The following are the critical components of the pilot light at the DR site:
  • Database Tier

    The Oracle Cloud Infrastructure Database service enables you to provision your entire database in the DR site (availability domain, region, or both) without enabling production-sized resources. When DR is activated, you can enable more resources, with a single REST API call to the service without restarting the database server.

  • Application Tier

    You deploy only one application server in your DR site (availability domain, region, or both) that contains all your latest configuration. You can use the custom images feature in Oracle Cloud Infrastructure to back up your OS and applications periodically and then use these images to provision new servers when the DR site is activated.

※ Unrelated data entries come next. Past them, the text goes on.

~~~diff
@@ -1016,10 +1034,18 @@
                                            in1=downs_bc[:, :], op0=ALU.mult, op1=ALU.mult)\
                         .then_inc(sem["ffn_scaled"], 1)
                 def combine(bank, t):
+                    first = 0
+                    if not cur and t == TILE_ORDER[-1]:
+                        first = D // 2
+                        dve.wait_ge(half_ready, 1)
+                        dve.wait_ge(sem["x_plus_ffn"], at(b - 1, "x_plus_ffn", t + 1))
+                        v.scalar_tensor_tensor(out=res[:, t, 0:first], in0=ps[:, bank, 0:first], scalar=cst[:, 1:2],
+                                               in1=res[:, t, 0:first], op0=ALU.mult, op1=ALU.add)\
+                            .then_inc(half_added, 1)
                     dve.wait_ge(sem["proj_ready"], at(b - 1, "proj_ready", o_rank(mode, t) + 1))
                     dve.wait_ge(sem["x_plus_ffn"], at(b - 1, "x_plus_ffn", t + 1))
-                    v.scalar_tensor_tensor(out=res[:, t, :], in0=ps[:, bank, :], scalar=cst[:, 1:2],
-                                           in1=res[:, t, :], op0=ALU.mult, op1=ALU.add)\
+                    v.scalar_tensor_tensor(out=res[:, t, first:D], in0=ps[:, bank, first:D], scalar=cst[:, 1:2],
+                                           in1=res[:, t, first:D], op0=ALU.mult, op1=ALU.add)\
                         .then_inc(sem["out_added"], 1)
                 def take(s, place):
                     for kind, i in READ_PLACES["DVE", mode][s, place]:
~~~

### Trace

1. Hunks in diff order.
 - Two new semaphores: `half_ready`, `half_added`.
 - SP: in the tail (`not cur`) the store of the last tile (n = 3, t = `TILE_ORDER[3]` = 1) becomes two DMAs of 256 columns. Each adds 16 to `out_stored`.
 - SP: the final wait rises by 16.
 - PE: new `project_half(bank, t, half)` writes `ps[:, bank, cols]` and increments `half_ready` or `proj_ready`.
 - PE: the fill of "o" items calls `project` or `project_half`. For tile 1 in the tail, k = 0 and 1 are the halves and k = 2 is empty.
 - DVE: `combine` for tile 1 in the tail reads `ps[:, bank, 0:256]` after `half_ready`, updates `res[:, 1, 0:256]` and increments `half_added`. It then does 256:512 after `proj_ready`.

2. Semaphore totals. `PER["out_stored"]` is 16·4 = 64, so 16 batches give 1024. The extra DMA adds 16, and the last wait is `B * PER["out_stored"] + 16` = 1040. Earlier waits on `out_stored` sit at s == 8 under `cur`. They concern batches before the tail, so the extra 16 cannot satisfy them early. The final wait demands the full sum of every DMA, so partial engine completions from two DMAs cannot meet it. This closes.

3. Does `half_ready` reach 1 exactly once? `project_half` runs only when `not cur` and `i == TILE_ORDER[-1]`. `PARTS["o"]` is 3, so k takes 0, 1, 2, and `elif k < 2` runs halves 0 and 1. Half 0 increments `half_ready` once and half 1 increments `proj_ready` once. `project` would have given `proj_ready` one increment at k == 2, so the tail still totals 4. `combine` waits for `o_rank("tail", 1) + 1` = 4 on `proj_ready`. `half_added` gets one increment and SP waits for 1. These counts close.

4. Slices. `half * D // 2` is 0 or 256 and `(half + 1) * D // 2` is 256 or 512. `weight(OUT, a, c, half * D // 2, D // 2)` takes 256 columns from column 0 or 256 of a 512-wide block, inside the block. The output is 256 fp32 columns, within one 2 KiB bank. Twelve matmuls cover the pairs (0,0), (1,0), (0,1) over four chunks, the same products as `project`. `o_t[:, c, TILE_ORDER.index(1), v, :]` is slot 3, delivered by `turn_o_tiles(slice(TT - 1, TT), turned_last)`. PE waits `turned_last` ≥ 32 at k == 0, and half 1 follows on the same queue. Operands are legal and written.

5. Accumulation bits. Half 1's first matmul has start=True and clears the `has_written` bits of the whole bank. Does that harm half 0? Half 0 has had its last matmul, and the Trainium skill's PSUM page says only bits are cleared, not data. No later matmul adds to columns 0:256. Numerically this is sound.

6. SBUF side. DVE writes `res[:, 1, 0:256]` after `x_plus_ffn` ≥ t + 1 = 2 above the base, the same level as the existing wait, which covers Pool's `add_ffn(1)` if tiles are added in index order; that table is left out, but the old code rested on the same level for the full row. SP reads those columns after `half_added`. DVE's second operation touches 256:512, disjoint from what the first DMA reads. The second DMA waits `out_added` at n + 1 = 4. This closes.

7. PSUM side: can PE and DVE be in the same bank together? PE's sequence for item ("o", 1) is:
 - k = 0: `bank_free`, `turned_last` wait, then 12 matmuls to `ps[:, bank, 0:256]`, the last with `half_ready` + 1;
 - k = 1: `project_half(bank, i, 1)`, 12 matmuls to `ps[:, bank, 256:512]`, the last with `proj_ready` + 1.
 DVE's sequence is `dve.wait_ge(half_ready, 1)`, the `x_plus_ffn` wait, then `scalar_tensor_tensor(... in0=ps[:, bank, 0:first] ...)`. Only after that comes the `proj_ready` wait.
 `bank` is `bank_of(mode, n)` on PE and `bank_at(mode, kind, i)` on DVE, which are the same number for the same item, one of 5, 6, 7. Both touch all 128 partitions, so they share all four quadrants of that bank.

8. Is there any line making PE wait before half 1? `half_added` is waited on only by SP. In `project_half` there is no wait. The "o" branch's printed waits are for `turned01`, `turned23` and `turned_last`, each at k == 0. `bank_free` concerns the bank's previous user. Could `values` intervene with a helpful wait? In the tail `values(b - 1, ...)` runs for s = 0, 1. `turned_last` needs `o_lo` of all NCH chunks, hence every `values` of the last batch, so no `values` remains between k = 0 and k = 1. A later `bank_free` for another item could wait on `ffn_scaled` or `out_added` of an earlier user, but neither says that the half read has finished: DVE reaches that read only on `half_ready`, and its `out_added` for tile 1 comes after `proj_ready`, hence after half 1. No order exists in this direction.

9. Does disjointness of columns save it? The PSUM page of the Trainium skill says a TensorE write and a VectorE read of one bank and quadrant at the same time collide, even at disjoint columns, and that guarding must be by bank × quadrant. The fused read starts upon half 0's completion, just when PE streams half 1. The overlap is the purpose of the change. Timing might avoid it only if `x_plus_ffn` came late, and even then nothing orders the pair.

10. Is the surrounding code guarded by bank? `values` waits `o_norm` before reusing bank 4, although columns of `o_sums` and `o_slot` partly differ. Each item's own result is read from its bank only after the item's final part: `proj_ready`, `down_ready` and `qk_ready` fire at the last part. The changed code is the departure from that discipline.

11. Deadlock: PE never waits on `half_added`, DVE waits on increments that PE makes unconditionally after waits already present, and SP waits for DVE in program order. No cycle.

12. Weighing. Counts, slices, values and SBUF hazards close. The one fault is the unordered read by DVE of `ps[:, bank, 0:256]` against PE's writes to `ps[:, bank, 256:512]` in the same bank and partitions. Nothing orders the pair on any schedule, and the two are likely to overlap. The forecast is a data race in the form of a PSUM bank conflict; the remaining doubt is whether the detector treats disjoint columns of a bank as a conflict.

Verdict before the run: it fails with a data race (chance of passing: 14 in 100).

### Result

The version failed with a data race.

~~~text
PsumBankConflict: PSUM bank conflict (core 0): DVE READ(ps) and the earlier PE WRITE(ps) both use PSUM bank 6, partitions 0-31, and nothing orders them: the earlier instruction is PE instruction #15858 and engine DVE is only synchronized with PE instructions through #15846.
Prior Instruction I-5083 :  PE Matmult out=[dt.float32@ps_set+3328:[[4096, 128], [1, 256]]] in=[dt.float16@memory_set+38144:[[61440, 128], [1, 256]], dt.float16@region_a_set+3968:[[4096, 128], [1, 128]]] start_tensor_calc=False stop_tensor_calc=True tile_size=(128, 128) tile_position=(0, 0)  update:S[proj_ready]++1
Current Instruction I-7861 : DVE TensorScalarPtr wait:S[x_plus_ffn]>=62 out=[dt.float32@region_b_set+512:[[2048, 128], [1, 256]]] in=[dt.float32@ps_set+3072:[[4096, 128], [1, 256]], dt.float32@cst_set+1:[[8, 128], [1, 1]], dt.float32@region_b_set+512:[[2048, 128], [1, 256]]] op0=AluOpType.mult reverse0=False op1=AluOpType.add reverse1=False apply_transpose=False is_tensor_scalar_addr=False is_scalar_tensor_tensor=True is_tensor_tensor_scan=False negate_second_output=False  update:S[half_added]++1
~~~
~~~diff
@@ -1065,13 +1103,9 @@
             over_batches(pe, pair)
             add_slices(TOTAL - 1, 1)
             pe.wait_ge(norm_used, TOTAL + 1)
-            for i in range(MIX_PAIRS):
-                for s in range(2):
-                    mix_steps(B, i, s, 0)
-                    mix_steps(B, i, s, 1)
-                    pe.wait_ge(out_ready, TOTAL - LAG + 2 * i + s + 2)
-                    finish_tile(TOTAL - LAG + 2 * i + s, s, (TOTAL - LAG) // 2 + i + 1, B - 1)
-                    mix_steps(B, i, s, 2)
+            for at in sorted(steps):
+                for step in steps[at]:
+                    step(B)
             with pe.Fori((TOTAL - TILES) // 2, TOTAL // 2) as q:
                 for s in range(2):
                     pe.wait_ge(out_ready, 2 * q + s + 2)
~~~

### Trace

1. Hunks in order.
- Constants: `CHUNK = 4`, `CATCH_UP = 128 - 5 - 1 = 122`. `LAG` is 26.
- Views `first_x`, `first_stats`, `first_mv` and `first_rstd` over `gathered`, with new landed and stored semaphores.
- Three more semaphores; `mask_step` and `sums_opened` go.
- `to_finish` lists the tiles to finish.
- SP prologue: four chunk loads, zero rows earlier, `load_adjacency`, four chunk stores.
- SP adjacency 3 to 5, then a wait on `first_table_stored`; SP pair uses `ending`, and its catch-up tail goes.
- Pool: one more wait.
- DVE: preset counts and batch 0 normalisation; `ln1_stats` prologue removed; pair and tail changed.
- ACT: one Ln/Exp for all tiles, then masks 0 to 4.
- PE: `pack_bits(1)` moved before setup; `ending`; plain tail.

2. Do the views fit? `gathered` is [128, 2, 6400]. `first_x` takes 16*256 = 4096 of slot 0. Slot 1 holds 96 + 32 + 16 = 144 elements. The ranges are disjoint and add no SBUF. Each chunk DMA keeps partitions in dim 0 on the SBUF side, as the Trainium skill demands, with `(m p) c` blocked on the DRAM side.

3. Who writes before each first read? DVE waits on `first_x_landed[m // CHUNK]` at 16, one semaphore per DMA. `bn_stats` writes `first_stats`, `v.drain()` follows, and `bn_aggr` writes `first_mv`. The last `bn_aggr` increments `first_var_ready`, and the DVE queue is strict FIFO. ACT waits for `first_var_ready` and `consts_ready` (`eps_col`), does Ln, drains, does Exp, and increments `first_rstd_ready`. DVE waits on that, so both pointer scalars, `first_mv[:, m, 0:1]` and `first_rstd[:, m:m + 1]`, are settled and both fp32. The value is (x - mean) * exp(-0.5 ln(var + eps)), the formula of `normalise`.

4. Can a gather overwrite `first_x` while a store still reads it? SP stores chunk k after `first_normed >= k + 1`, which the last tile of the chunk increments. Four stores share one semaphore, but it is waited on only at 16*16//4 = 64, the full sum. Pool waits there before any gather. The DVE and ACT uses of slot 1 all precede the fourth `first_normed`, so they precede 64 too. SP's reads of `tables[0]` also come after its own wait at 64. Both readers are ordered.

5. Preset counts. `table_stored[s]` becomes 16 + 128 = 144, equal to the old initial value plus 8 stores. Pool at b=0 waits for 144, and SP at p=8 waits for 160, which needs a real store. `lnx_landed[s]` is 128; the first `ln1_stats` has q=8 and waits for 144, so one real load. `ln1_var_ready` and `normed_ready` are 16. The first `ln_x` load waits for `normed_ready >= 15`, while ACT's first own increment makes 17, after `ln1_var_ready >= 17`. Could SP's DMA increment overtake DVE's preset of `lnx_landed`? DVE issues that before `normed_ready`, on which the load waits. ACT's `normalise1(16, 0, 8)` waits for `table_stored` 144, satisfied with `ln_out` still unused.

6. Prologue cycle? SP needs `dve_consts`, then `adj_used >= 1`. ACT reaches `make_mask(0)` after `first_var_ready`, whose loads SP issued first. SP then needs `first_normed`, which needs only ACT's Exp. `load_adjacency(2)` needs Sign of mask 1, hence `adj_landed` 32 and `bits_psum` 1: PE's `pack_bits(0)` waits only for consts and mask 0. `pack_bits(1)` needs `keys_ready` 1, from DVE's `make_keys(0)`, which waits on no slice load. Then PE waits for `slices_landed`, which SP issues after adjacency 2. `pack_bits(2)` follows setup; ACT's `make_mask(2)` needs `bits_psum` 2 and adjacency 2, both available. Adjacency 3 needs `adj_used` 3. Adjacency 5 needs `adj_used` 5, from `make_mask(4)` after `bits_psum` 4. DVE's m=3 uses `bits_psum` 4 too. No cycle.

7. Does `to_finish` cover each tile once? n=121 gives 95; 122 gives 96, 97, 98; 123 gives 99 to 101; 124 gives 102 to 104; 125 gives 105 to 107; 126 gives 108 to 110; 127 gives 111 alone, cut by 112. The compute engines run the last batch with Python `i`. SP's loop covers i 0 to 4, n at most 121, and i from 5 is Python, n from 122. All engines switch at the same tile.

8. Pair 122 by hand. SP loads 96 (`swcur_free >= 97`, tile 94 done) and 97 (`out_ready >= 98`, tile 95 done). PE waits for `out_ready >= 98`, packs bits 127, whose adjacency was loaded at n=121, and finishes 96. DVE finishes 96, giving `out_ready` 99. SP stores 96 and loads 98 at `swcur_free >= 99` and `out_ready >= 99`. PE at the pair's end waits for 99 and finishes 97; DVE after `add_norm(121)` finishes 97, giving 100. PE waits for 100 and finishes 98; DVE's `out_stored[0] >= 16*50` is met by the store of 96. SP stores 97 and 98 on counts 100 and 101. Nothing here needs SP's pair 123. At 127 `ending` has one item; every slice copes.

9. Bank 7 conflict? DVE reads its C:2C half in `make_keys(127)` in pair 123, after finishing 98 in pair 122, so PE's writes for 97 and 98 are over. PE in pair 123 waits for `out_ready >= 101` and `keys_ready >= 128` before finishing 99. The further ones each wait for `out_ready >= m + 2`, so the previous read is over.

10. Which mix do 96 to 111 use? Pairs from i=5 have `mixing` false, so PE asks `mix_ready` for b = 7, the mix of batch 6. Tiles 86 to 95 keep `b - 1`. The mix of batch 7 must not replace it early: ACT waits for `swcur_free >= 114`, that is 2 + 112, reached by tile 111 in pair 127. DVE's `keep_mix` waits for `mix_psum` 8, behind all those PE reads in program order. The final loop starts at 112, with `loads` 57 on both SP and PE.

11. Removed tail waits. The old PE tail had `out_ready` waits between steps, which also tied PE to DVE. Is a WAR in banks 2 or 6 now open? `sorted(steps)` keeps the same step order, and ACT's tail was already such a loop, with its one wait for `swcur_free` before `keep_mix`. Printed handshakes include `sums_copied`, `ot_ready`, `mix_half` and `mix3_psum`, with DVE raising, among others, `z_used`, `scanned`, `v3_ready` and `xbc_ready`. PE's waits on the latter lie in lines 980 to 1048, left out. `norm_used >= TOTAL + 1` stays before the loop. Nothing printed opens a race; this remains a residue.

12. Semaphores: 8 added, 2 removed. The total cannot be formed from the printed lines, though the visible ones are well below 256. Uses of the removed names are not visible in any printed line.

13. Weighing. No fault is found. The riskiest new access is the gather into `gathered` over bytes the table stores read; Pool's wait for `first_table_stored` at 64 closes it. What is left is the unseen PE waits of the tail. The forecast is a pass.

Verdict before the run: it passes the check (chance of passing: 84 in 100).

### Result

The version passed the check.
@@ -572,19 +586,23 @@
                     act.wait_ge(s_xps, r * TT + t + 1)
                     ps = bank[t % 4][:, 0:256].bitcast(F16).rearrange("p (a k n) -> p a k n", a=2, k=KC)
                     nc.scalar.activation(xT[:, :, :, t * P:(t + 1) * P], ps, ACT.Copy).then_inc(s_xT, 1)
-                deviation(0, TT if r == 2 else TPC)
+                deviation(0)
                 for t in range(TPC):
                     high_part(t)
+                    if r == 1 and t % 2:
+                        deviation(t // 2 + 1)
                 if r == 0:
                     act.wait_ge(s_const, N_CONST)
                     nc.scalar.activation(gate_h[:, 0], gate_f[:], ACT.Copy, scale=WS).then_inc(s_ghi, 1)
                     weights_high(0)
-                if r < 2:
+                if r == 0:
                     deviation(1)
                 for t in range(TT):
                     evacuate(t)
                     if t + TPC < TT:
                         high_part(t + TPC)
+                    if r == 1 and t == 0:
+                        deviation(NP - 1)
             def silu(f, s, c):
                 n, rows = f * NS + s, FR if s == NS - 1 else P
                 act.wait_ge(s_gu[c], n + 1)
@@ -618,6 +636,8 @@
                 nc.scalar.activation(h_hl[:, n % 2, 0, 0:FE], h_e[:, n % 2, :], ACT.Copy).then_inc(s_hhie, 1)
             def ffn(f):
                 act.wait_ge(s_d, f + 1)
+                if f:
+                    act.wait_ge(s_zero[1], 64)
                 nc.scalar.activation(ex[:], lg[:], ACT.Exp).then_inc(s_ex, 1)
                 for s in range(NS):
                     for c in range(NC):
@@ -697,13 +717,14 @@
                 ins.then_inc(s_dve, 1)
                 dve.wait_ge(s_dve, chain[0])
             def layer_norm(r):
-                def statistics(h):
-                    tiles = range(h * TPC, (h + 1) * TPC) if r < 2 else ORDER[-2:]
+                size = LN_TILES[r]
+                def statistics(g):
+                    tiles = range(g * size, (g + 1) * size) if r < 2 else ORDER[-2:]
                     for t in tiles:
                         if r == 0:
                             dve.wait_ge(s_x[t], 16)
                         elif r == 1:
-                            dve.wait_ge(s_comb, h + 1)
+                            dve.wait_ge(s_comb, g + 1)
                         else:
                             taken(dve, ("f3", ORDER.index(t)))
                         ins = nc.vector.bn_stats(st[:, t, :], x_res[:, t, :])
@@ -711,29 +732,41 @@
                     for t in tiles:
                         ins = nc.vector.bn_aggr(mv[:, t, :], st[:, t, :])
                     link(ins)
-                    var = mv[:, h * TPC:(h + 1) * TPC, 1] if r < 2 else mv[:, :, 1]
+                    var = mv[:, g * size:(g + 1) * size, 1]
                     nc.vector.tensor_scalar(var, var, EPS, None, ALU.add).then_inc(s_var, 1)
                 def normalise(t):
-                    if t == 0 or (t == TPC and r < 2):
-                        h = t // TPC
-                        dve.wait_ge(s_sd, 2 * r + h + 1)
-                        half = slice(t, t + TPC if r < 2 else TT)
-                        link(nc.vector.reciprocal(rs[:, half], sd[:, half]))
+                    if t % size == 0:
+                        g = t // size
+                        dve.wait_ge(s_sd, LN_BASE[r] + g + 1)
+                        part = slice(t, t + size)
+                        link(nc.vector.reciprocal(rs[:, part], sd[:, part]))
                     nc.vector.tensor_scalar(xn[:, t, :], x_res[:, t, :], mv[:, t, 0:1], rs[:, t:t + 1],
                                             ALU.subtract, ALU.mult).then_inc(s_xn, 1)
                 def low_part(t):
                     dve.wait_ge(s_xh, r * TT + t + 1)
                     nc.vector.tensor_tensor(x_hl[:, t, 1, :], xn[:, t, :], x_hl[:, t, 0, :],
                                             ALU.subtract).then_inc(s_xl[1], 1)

    For example, if a production site contains eight application servers, you deploy only one application server in the DR site and keep it synchronized with the primary site by using rsync or another tool. You create a custom image from this server in the DR site daily that can be used to provision the remaining seven servers when DR is activated.

  • Networking Tier
    Use the following Oracle Cloud Infrastructure features and services in your pilot light at the DR site
    • IP addresses (private and public)
    • DNS service
    • Load balancing service

Use an Active Standby

An Active Standby (versus mounted standby) is a standby that is open read only while recovering the database. Active standby requires the Active Data Guard feature and license.

With Active Data Guard, the physical standby can be leveraged for reads and reporting reducing the potential workload on the primary. Active Data Guard provides comprehensive data protection with auto block repair of physical data corruptions and checks for other types of data corruptions such as lost writes and logical block corruptions. With mounted standby, you will also take advantage of many of data protection benefits except for auto block repair of physical block corruptions. Recovery time (RTO) and data loss (RPO) are typically very low when failing over to any standby database regardless if it's open read only or not.

When selecting a DR method, consider whether you want symmetric or asymmetric resources:

  • Symmetric resources: This is the recommended architecture so that the standby is symmetric to the primary system to ensure application and database performance is similar or identical at time of role transition. This is also ensures the standby database has sufficient resources to keep up with the production workload so data loss is minimal at the time of a disaster. If deployed as an Active Standby Database or with the Active Data Guard option, then the standby is open read only while providing DR protection. This allows you to offload reporting and queries.

  • Asymmetric resources: This architecture is a scale down configuration of the standby environment. With Active Data Guard, the standby can still be read only providing the same benefits to offload work to the standby. However after failover, the performance may not be the same unless you scale up the system to match the primary.

    Asymmetric or smaller standby systems cost less, but may have less compute, CPU, and memory to reduce costs. The trade off is after role transition or a failover event, you must either scale up (expand) to match your previous primary system, or accept lower performance or reduced functionality.

Use a Cold Standby

The term cold standby is used to describe a DR scenario in which a redundant replica of the primary environment is deployed at a DR site. The cold standby environment is activated only if the primary system fails. This approach provides production continuity with a well defined activation time for the switchover.

Oracle Cloud Infrastructure supports automated (programmatic) deployment of a cold standby environment that keeps the cost of maintaining such an environment to a minimum. You're billed for only the active resources and any persistent storage that you consume at the DR site.